En 2018, 27 000 personnes sont au chômage au sens du Bureau international du travail (BIT). Le taux de chômage est stable et s’établit à 18 % pour la seconde année consécutive.

Le chômage est important en Martinique, il est deux fois plus élevé qu’en France métropolitaine (9 %). Comme en Guadeloupe et Guyane, le chômage est d’abord structurel. Il résulte de l’étroitesse du marché du travail insulaire, mais également de l’inadéquation des besoins avec les qualifications de la population active. À ceci, s’ajoutent les problèmes de mobilités pour les actifs éloignés des zones d’emploi.

Les jeunes âgés de 15 à 29 ans sont les premiers touchés par le chômage de masse (41 %). Ils y sont d’ailleurs un peu plus nombreux qu’en 2017, trois points de plus. Ce fort taux s’explique par les difficultés d’insertion des jeunes en milieu professionnel, surtout pour ceux peu ou pas diplômés. Le chômage est de même ordre de grandeur en Guyane (19 %) et bien plus en Guadeloupe (23 %). Ce sont également les plus jeunes les premiers touchés par le chômage dans ces deux régions.
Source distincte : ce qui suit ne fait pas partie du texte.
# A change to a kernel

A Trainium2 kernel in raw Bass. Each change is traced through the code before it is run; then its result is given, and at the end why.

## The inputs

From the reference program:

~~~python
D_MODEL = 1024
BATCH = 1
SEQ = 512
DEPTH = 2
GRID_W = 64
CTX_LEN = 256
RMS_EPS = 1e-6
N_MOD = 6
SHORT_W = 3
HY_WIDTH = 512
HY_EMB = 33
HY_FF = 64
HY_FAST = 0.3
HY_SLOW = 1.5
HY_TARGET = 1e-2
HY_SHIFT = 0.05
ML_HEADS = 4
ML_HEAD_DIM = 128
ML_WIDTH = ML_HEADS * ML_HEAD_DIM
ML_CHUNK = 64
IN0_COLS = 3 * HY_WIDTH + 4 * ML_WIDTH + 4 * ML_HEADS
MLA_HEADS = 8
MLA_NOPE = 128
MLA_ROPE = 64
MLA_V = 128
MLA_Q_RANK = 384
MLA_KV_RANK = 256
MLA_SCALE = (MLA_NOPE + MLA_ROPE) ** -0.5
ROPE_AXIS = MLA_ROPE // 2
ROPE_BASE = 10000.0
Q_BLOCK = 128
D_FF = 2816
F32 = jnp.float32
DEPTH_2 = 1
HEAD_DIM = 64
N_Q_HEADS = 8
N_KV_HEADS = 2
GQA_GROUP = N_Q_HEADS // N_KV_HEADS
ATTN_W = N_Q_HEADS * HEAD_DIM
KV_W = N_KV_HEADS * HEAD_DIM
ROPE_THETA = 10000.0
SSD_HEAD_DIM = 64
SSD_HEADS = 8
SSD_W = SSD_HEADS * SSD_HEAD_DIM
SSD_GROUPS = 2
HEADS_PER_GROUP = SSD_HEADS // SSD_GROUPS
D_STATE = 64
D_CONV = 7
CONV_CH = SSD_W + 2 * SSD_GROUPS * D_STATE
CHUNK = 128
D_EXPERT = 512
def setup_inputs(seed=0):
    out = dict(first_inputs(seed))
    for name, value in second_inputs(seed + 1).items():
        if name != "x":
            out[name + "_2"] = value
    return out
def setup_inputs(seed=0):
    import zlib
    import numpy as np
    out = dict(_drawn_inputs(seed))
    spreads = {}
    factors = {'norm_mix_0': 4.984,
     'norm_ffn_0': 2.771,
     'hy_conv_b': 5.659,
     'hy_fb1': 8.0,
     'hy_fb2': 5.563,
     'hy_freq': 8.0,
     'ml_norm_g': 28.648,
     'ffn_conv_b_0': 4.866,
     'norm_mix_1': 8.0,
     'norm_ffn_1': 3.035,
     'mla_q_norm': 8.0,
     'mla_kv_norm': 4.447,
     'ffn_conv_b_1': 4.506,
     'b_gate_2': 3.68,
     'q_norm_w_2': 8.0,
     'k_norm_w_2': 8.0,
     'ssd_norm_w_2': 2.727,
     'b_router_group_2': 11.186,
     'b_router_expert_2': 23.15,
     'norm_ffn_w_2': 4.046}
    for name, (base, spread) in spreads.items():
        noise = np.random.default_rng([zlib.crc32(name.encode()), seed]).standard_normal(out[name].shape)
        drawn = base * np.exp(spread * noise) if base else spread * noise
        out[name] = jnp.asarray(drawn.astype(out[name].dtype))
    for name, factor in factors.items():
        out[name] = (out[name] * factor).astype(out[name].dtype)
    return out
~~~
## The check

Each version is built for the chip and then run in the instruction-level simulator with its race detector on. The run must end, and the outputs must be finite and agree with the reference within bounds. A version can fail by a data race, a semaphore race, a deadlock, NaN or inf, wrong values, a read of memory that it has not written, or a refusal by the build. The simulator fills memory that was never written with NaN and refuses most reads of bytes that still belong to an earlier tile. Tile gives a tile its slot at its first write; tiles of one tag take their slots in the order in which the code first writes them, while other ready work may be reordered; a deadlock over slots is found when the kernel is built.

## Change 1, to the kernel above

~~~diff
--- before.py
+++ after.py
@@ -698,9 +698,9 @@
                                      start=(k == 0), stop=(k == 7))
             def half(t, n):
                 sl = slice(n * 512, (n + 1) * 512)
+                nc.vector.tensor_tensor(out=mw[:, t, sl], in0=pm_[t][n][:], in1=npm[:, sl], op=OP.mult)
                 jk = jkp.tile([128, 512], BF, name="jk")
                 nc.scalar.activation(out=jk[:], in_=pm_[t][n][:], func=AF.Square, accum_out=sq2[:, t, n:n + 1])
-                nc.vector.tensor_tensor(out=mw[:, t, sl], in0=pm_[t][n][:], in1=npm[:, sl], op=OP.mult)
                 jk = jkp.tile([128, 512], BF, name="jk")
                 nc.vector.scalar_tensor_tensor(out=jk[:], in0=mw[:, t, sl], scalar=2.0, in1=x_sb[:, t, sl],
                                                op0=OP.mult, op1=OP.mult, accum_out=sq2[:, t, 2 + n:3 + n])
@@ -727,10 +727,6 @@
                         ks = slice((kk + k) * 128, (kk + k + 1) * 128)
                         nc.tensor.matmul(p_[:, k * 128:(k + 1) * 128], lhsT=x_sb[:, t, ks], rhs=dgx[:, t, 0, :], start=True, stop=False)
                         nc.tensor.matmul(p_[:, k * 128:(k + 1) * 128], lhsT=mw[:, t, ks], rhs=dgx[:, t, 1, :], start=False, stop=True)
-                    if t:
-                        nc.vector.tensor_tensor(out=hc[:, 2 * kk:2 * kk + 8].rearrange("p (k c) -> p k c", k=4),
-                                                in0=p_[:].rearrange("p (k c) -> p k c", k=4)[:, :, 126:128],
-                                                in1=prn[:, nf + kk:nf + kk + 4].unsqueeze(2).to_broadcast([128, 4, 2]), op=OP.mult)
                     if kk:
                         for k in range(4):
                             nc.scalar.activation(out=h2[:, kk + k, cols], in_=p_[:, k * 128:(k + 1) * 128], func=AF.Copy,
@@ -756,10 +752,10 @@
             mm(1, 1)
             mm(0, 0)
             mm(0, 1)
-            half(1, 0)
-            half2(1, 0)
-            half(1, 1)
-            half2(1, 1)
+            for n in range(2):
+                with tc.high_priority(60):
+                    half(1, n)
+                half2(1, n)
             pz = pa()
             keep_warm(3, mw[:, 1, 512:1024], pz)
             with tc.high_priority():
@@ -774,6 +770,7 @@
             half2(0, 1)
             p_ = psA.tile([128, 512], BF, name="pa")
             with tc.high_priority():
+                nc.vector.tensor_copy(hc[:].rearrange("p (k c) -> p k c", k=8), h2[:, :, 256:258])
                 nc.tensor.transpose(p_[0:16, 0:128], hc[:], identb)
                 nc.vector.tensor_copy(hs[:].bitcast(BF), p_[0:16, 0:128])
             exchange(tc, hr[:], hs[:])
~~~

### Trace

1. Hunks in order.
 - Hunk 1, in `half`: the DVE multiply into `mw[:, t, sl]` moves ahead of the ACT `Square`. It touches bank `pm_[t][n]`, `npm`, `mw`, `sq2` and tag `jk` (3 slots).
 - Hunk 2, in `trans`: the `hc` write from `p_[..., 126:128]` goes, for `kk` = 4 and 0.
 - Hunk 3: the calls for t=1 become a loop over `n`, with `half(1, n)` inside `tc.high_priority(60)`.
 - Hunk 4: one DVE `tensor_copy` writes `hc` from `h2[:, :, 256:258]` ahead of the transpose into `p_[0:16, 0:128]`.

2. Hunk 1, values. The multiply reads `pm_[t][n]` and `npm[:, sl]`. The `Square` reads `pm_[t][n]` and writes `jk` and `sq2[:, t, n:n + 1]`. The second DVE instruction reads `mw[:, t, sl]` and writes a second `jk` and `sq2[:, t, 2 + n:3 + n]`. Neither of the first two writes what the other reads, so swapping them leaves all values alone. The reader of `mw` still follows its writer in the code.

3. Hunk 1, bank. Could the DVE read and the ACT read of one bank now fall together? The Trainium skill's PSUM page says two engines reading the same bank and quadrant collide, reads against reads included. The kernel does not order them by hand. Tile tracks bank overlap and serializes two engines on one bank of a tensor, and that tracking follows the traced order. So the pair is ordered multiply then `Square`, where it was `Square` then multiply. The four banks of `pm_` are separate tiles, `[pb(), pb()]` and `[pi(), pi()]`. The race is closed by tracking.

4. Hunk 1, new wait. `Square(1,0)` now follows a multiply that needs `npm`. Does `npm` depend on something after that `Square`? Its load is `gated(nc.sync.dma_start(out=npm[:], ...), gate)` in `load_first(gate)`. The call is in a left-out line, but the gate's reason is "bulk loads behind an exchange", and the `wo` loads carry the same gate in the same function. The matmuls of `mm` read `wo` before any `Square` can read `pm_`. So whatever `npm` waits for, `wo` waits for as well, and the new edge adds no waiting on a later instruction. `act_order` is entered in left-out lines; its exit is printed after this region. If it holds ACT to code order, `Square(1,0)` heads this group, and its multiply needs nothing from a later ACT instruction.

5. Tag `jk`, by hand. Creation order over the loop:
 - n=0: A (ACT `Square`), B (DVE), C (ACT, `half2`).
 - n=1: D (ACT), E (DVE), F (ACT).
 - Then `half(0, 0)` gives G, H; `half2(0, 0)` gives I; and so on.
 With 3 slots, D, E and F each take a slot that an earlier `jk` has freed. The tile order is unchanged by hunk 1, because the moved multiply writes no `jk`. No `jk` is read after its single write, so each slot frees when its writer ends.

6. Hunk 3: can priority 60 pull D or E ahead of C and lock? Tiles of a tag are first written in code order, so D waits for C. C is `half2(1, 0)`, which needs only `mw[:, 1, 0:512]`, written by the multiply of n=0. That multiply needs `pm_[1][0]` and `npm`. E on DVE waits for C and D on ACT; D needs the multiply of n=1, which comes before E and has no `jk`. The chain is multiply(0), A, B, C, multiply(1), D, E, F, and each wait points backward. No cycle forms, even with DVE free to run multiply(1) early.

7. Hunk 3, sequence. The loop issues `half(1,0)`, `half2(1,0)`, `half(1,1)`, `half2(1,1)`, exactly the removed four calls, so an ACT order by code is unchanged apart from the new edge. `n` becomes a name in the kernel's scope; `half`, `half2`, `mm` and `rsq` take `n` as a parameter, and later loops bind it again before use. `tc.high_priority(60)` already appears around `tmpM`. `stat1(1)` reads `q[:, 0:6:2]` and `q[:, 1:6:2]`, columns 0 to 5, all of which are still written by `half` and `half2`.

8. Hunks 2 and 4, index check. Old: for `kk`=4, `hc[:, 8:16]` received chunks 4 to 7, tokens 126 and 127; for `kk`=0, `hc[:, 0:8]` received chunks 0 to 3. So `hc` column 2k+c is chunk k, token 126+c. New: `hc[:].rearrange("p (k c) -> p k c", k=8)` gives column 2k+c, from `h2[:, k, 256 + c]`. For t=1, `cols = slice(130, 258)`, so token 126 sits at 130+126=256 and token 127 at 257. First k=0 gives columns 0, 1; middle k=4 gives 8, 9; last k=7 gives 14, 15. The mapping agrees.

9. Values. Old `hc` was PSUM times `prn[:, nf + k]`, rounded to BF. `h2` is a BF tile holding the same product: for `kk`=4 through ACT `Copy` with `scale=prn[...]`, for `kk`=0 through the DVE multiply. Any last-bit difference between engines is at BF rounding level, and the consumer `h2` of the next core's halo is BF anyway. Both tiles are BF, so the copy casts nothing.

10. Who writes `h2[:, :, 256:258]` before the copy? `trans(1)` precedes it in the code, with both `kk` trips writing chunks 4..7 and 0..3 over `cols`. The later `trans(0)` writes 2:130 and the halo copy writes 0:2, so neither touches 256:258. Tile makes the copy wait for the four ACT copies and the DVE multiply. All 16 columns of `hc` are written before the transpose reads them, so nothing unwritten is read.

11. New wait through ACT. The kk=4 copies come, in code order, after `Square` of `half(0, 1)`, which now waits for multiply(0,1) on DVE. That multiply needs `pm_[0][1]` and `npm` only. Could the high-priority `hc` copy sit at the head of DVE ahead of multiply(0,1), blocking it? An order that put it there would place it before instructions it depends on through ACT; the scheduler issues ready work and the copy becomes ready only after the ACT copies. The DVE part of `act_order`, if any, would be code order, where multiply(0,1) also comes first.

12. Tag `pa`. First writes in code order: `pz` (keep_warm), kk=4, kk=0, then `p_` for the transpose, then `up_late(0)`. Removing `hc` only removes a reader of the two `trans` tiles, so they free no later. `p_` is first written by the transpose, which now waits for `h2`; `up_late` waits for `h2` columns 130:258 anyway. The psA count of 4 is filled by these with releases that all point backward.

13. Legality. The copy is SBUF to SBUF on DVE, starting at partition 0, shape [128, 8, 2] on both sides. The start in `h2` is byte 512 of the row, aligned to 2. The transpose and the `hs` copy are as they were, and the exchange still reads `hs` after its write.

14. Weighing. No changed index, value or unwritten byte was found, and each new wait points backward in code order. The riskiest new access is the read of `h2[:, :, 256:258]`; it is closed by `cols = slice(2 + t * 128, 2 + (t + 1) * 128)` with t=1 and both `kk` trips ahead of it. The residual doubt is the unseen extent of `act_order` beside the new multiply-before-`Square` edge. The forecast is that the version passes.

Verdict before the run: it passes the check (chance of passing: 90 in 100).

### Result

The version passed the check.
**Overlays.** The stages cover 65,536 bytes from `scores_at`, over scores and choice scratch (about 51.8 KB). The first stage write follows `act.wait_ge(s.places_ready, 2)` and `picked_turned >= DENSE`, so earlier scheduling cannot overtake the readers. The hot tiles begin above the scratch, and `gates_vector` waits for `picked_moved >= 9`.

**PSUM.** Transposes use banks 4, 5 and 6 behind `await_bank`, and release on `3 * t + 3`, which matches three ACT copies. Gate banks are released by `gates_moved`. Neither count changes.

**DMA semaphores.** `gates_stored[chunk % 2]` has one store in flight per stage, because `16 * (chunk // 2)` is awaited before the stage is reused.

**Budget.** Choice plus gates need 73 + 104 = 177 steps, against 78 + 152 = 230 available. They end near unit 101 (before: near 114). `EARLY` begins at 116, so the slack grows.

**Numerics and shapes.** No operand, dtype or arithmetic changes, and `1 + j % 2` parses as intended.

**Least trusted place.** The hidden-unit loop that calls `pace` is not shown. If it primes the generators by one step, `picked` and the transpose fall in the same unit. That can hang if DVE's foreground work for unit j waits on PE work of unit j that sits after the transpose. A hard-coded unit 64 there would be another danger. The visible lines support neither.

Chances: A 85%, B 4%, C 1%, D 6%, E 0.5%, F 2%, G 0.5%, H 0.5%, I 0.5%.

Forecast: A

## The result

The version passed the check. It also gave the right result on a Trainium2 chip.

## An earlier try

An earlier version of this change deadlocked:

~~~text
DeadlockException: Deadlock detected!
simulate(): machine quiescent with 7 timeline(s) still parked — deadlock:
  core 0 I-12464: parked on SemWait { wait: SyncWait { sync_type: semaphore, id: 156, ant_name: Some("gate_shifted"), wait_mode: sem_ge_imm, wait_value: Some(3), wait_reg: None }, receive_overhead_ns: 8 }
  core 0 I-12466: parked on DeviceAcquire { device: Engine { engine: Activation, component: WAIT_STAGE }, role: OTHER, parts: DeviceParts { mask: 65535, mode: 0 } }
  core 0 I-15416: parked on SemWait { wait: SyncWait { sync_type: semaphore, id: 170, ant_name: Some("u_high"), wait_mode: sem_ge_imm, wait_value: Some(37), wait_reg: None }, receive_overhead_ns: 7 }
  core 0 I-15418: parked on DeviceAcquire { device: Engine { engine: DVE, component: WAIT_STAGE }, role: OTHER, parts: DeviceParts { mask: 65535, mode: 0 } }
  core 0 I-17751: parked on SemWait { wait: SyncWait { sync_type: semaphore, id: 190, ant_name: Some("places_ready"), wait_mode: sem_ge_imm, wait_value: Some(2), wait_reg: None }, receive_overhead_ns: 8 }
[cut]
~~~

En revanche, ils y sont moins nombreux en Guyane (32 %) qu’en Guadeloupe (47 %) et qu’en Martinique.

Les professionnels de l’action sociale font fait le constat suivant :

o Un fort pourcentage des jeunes rencontrés sont en situation d’échecs et de fragilités psychologiques, présentent des addictions ou sont susceptibles d’adopter des conduites à risques (incivilités, actes de violence, racket, consommation de substances illicites, vols, phénomènes de mule ou de radicalisation, possession d’armes à feu …) ;
 o Les jeunes en difficultés sociales sont demandeurs d’accompagnements socioprofessionnels ;
 o Le public rencontré nécessite une prise en charge spécifique tenant compte de leurs parcours (milieu familial- échec scolaire-incarcération-conduites addictives…), de leurs carences éducatives et de leurs aptitudes artistiques et manuelles.


 Face à ces difficultés, à la montée en puissance de la violence, la recrudescence des armes à feux, la Martinique est en grande détresse sociale et nécessite d’urgence des moyens financiers, humains et une législation lui permettant d’endiguer cette spirale.